さようならマリオ~ヌエボ・フラメンコの父逝く


“ヌエボ・フラメンコ”の生みの親マリオ・パチェコが、本日11月26日マドリードにて、長年の闘病生活の末亡くなりました。

マリオ・パチェコは1950年マドリードに生まれ、82年に設立したレコードレーベル『ヌエボス・メディオス』を通し、フラメンコとジャズのジャンルで、スペインの音楽業界に大きな軌跡を残しました。

フラメンコでは、彼が提唱した“ヌエボ・フラメンコ”によって、ケタマ、ホセ・エル・フランセス、ライ・エレディアなど、その代表となるアーティストが生まれ、また、トマティート、ディエゴ・カラスコ、ポティート、ぺぺ・アビチュエラ、ホルへ・パルド、ディエゴ・アマドールなど、数多くのアーティストが彼の元で作品を発表しました。本物の何かを見つけ、それを人々に与えることのできる数少ないプロデューサーの一人でした。

マリオは写真家としても活躍しており、CDのカバー写真など、数多くの作品を残しています。中でも有名なのは、カマロンのCD『ラ・レジェンダ・デル・テイエンポ』のカバーなど。スペインのインディー・レーベル団体のディレクターも勤めていました。

私は個人的なお付き合いはありませんでしたが、見かければ必ず挨拶をしてくれる気持ちの良い人で、マリオはフラメンコ界の、今では残り少なくなった昔ながらの“顔”の一人でした。

数年前、マリオから直接頂いたホセ・エル・フランセスのCDライナーの仕事は、とても思い出深いものの一つです。
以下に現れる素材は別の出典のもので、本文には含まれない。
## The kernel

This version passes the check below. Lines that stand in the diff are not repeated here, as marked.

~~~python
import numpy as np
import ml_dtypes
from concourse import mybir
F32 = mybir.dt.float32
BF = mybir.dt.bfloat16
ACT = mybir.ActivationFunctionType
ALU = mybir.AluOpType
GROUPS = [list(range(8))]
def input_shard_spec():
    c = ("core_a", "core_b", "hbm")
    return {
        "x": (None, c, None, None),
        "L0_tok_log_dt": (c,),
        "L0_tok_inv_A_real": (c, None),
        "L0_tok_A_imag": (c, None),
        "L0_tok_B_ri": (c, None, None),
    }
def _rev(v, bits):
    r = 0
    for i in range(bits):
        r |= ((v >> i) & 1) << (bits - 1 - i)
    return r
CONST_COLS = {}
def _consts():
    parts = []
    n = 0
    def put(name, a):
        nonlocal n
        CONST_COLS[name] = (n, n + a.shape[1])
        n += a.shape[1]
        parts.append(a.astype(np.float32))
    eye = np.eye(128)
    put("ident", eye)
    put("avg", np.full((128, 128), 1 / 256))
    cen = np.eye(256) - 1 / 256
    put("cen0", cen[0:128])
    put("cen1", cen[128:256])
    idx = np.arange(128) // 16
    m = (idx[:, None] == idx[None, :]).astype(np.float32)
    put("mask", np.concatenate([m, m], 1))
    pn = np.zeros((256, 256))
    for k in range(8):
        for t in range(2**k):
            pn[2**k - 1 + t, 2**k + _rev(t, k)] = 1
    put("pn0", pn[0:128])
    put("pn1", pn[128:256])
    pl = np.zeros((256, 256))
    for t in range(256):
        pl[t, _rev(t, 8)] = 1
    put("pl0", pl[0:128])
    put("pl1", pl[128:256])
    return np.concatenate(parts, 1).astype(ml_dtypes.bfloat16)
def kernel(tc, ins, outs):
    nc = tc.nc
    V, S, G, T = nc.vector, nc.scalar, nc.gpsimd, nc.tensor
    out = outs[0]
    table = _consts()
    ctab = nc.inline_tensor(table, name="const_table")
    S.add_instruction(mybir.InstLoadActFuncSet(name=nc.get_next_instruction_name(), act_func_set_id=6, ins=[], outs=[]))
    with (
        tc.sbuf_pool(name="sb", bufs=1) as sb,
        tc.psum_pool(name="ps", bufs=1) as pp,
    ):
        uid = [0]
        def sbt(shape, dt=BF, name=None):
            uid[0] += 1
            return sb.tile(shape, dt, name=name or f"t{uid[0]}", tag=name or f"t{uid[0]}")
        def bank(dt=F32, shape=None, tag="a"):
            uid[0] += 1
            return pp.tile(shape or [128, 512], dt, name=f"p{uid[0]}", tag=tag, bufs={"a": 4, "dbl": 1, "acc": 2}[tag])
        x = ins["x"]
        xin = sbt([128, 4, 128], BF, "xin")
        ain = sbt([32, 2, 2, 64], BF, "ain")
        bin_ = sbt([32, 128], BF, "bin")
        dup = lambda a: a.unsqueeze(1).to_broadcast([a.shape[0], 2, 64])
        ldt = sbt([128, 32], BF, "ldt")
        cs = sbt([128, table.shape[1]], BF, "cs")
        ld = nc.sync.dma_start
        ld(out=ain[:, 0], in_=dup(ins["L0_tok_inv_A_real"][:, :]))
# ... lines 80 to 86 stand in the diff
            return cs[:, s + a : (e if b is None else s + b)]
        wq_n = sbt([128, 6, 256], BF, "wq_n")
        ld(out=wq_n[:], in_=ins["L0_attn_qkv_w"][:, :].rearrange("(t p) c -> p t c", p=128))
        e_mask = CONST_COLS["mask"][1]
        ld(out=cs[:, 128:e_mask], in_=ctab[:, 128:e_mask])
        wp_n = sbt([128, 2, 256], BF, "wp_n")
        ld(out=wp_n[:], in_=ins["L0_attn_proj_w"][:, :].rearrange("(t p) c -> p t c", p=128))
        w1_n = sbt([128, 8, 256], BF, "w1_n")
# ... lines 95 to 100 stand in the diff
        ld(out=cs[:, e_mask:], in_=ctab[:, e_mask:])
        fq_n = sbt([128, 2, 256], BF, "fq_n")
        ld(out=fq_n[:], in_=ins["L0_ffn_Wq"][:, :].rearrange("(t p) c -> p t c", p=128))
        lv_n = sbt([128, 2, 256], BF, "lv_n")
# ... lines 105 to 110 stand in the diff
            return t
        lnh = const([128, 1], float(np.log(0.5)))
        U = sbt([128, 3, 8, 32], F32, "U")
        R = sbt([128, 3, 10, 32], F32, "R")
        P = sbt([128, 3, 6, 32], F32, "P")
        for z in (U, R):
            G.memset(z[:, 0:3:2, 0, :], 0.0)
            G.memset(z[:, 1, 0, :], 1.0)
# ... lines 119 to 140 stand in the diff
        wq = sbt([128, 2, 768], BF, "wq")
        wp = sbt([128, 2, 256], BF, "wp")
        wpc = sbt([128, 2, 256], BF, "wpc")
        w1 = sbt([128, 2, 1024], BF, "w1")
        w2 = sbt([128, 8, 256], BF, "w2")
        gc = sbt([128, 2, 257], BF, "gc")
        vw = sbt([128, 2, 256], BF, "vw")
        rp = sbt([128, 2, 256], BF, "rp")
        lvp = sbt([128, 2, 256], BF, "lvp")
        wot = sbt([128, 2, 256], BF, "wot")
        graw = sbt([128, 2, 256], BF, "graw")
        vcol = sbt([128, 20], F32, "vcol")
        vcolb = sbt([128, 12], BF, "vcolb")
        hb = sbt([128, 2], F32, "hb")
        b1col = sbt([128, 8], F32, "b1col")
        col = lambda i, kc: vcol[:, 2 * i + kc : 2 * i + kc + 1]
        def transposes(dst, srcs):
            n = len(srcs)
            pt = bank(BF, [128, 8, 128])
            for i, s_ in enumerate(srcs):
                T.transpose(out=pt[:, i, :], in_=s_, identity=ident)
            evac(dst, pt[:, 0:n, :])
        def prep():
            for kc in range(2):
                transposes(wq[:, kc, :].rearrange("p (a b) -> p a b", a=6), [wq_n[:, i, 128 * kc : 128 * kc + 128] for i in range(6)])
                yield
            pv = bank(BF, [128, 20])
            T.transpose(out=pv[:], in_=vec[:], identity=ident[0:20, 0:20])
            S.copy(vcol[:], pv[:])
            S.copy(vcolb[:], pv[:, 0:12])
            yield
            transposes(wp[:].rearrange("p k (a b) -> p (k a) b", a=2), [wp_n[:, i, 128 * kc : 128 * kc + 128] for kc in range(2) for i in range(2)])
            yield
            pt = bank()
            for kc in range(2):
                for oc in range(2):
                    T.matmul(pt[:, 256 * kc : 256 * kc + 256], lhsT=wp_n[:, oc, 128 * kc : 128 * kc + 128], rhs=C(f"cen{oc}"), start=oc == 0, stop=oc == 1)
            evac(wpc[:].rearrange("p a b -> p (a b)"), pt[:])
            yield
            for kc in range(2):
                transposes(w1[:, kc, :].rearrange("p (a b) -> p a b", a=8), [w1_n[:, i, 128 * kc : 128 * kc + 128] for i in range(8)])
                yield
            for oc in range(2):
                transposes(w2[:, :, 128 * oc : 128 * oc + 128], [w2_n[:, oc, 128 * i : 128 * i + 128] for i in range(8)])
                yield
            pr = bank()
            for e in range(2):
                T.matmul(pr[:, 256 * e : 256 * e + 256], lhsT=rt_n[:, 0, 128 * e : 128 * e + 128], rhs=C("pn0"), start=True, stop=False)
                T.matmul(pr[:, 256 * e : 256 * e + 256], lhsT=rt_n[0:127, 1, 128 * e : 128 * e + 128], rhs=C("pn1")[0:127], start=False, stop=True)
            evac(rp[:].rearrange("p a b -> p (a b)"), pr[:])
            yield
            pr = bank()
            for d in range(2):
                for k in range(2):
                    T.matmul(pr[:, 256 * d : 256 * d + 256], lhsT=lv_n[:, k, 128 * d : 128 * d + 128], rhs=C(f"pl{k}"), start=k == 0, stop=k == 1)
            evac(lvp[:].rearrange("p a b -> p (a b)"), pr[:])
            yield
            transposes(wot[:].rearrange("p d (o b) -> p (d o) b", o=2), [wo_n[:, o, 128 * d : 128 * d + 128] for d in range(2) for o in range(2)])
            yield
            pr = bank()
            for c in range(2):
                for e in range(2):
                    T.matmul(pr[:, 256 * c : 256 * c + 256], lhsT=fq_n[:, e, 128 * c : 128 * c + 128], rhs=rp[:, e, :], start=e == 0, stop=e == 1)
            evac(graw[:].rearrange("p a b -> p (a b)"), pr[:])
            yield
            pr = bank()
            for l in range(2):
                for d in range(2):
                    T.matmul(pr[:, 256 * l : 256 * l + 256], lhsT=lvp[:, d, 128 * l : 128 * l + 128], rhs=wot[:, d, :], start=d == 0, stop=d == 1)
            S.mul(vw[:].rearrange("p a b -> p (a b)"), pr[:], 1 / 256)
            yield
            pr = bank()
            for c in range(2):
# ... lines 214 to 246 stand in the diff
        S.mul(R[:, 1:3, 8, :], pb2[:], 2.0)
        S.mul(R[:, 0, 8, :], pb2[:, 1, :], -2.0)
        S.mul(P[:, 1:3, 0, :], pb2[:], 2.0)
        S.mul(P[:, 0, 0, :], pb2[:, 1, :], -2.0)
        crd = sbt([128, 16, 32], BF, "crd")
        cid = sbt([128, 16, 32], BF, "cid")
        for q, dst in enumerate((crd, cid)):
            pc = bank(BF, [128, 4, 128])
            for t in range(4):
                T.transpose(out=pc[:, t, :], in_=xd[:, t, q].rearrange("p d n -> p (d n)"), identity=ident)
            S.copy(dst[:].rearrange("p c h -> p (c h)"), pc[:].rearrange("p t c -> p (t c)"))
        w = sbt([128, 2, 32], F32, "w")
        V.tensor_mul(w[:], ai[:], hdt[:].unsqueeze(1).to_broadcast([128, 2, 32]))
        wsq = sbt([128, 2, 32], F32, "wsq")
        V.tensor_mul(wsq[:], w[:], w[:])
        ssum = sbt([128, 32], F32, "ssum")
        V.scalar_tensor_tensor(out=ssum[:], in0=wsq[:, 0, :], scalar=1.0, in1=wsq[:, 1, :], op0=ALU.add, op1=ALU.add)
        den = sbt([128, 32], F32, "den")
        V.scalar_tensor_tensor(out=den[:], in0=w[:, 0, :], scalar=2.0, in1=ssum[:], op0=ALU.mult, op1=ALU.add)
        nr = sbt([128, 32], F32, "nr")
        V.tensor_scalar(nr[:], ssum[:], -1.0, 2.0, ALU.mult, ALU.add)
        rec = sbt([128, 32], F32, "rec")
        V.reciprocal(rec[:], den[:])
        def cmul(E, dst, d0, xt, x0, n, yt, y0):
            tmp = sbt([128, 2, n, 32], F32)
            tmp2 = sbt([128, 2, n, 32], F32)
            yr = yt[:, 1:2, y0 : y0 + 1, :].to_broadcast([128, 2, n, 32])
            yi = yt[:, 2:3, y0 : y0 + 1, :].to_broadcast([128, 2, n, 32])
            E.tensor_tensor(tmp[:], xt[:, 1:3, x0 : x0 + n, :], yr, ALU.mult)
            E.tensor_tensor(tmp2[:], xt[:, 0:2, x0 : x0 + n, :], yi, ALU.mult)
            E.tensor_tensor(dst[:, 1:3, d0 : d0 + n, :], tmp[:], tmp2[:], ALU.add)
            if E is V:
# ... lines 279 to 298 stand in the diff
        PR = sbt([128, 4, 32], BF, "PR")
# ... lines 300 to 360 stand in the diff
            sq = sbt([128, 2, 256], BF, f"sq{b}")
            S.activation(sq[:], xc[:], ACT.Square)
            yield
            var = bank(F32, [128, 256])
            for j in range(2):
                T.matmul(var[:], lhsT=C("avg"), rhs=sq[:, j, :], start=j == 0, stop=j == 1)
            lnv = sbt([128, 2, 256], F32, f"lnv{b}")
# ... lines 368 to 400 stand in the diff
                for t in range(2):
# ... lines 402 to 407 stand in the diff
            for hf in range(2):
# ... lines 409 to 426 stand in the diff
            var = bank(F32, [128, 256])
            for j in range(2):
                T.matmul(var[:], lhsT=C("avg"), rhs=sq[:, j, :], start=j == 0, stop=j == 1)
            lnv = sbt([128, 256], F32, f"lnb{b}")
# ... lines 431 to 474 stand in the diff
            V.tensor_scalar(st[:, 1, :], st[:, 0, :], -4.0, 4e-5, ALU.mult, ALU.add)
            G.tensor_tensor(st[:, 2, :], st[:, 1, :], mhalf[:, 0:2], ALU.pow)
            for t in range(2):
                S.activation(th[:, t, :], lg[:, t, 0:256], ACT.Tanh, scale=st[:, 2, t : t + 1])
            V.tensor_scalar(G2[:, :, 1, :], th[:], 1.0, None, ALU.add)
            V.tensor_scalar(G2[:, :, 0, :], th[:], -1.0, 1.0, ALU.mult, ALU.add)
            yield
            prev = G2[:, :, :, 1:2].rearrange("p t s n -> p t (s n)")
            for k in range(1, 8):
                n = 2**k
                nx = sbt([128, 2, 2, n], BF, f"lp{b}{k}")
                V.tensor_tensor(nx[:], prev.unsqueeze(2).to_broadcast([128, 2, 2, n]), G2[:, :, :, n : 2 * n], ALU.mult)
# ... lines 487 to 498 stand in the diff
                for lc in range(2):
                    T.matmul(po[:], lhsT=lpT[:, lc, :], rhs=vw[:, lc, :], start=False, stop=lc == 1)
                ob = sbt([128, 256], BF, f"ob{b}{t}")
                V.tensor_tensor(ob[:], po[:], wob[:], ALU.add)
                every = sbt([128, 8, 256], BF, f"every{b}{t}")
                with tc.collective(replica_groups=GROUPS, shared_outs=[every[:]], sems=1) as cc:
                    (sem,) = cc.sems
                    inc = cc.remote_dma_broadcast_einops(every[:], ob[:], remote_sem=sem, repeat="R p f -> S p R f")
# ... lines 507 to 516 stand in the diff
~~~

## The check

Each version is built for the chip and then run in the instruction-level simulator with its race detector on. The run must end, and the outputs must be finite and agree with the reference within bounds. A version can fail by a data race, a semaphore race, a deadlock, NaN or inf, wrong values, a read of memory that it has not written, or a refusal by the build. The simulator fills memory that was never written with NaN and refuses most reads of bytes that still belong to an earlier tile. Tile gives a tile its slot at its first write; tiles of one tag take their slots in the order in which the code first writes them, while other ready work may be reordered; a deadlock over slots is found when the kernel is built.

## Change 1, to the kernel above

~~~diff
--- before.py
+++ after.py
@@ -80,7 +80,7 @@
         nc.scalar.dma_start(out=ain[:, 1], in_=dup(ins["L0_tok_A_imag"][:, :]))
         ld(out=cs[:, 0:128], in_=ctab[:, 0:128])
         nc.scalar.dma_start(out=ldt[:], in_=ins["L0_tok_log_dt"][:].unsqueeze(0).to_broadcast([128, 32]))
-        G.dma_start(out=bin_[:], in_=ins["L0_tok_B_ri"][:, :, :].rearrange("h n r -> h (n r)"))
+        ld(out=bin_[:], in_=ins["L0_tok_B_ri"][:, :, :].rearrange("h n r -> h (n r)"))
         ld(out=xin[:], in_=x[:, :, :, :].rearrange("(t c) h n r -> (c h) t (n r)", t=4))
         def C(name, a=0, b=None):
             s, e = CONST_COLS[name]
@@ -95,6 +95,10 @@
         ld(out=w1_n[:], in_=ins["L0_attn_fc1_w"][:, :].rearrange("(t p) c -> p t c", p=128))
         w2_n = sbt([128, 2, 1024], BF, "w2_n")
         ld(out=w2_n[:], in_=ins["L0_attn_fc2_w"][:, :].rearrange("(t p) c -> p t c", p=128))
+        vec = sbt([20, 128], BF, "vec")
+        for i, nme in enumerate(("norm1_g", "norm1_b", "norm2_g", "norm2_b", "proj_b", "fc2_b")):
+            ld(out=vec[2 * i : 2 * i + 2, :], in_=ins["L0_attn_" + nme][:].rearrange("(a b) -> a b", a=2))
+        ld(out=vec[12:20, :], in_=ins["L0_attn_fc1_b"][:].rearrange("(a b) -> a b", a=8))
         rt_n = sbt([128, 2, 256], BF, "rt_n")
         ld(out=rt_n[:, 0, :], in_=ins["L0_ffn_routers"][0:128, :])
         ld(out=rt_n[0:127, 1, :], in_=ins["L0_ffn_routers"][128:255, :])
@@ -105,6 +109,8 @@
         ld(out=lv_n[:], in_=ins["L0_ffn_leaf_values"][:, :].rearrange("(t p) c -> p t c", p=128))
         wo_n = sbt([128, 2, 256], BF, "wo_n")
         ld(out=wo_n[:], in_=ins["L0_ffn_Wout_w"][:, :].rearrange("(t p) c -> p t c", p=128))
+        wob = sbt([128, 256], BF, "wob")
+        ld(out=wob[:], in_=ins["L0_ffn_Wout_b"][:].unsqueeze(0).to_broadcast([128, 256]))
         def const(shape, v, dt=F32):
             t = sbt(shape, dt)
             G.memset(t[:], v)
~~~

一生懸命CDを聴いて、あれこれ書き直して提出して、マリオに「これは君にしか書けない文章だね」といって喜んでいただいたときは本当に嬉しかったです。

一週間ほど前、私の夫がたまたま仕事の用事で彼の携帯に電話をしました。彼と話すのは半年振りぐらいだったのですが、その声の弱弱しさがとても気になりました。私たちは病状のことは、何も知らなかったのです。そして彼も何も言わず、いつもの通りのきちんとした対応でした。今週に入ってヌエボス・メディオスの別の担当者と話をしたら、マリオが電話に出たことをとても驚いていて、そこから、彼の深刻な病状が初めて読み取れました。そしてそれが、私たちのマリオとの最後の会話となってしまいました。

忘年60歳。上品な物腰。金髪に青い目。いたずらっ子のような笑顔。安らかに。